4. Inorganic Glass-Based Biomaterials: Inorganic glass is an amorphous, hard, and transparent liquid formed after the super-cooling process. This class of biomaterials comprises silicates, phosphates, and bioactive glasses. Inorganic glass is usually manufactured by fusing a mixture of multiple metallic silicates. It is referred to as inorganic glass because glass is a combination of inorganic compounds such as silicates of sodium, potassium, calcium, and lead. Also, organic compounds are not used to manufacture any glass; hence, it is called inorganic glass. Inorganic glass has the potential to be a very flexible and efficient biomedical material. Glasses can be made from silicates, phosphates, germinates, gallates, rare earth, fluorides, and oxides, among others. Certain glasses are used in biotechnology, in medical devices such as sensing IR, delivery of high-power mid-infrared laser, etc. Inorganic bioactive biomaterials are used to replace hard tissues in bone tissues, bone tissue engineering, and dental restoration.
5. Regenerative Biomaterials: Regenerative biomaterials find their major application in tissue engineering, which is driving the regenerative biomaterials market. Tissue engineering products consist of marginally manipulated biomaterials and cells. Earlier, regenerative biomaterials were used only in prosthetic devices.
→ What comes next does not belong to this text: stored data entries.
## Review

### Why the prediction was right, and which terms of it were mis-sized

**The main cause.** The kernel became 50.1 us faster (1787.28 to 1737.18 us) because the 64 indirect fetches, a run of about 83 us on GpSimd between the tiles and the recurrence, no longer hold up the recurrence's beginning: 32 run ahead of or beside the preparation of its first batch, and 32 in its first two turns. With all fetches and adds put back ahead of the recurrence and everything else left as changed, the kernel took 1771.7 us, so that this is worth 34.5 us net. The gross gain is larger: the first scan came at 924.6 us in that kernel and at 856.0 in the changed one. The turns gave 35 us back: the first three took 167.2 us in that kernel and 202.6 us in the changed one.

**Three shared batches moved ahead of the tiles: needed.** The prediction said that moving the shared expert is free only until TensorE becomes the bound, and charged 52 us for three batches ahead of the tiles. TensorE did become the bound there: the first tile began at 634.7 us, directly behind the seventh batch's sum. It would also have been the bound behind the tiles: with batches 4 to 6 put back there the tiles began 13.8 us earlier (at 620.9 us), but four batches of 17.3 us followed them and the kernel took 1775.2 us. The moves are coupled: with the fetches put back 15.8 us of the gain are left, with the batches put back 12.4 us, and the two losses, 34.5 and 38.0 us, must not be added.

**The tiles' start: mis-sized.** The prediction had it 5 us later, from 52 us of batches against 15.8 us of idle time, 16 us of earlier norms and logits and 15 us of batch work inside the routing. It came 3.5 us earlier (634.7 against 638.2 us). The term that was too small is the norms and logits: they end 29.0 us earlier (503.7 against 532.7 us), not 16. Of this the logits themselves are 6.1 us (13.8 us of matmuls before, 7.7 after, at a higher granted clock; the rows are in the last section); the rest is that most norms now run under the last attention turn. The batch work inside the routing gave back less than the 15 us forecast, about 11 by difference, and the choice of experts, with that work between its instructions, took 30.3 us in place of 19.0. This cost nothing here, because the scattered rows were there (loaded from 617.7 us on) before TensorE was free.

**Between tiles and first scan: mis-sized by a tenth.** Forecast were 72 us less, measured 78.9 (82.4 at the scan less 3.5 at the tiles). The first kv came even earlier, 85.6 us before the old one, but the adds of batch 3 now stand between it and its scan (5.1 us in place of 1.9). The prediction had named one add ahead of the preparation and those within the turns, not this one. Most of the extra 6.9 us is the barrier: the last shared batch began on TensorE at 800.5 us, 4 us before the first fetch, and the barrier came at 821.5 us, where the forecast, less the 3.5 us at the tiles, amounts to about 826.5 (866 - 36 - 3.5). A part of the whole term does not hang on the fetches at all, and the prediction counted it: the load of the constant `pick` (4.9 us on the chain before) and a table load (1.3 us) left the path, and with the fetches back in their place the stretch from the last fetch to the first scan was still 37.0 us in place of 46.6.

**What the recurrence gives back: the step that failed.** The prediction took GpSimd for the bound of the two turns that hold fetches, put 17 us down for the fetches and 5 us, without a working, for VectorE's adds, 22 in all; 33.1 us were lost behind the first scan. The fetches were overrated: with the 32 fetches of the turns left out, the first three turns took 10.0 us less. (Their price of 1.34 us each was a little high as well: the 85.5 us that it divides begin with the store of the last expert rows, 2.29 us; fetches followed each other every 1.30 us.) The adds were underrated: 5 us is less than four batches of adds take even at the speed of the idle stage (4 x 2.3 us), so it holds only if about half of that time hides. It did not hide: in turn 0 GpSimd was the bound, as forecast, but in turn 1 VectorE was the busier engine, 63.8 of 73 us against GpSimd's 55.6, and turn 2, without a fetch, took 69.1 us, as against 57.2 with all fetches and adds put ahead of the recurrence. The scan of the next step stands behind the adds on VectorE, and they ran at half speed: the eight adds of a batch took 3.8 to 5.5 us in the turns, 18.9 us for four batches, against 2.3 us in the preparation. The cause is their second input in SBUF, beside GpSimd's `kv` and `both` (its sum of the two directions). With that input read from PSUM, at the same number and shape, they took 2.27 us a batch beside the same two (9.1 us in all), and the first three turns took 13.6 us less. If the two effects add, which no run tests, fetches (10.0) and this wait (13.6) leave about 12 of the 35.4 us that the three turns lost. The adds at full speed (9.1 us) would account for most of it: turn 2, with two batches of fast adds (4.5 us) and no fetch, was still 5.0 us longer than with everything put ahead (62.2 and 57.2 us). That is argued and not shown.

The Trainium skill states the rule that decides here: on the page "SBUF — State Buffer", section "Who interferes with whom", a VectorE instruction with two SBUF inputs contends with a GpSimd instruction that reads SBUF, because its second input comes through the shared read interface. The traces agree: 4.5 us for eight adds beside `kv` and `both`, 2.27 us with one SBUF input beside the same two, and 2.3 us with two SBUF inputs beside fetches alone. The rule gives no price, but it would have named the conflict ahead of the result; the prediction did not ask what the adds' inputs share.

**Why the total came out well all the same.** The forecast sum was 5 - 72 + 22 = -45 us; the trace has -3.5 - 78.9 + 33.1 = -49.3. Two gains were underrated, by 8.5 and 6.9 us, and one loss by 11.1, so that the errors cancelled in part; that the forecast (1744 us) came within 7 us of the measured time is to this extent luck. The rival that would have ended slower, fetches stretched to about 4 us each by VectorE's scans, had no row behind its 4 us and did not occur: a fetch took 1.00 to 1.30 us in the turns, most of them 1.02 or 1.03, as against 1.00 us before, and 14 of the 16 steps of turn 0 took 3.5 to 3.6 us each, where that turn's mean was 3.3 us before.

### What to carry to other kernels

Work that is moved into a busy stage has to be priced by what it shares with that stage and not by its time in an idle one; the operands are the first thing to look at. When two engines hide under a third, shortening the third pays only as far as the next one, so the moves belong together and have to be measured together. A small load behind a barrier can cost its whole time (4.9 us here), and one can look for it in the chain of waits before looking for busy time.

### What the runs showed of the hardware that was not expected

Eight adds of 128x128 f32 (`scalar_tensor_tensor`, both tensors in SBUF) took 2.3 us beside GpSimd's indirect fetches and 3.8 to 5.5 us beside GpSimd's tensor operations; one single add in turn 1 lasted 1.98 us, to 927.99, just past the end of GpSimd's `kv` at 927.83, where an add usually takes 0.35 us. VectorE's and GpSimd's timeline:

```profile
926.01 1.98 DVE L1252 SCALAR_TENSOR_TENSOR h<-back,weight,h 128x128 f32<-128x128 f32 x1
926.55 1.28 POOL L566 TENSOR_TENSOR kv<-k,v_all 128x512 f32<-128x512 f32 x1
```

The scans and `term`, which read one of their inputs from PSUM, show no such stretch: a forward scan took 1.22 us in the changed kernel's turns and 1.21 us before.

Still, they are being used in the bone, liver, cornea, cardiac tissue engineering, wound healing, tissue-engineered blood vessels, and the development of biomaterial scaffolds. Regenerative biomaterials are majorly used in tissue engineering for bone and joint reconstruction. This segment is experiencing an increase in the market due to technological innovations (nanotechnology-based tissue engineering).
6. Hybrid Biomaterial Combinations: Hybrid biomaterial combinations are a combination of naturally derived materials and synthetic materials. Biomaterials are widely used in the applications of tissue engineering, such as in scaffolds for regenerative medicine, nanomaterial for bio-sensing, and tailoring of inorganic nanoparticles, as they shape and structure the tissues, providing mechanical stability and strength. They also provide opportunities for the delivery of inductive molecules for transplantation and migration of cells. Hybrid biomaterials represent perfect combinations of natural and synthetic polymers with various other materials to enhance cellular interactions. The biocompatibility of these materials encourages strong integrations of these materials into the host tissue, thereby providing suitable material properties and degradation kinetics. Hybrid materials are being majorly promoted in the fields of bone formations, vascular, and neural tissues. Research is also being done for implementing hybrid materials in tissue engineering and regenerative medicine.

Each type of biomaterial is used for different applications ranging from biomedical to regenerative tissues for treating several health issues. In the past years, researchers and biomaterials industry players have been experimenting with different technologies for years and looking out for implantable devices and regenerative medicine that can be highly advantageous in overcoming the challenges faced by end users.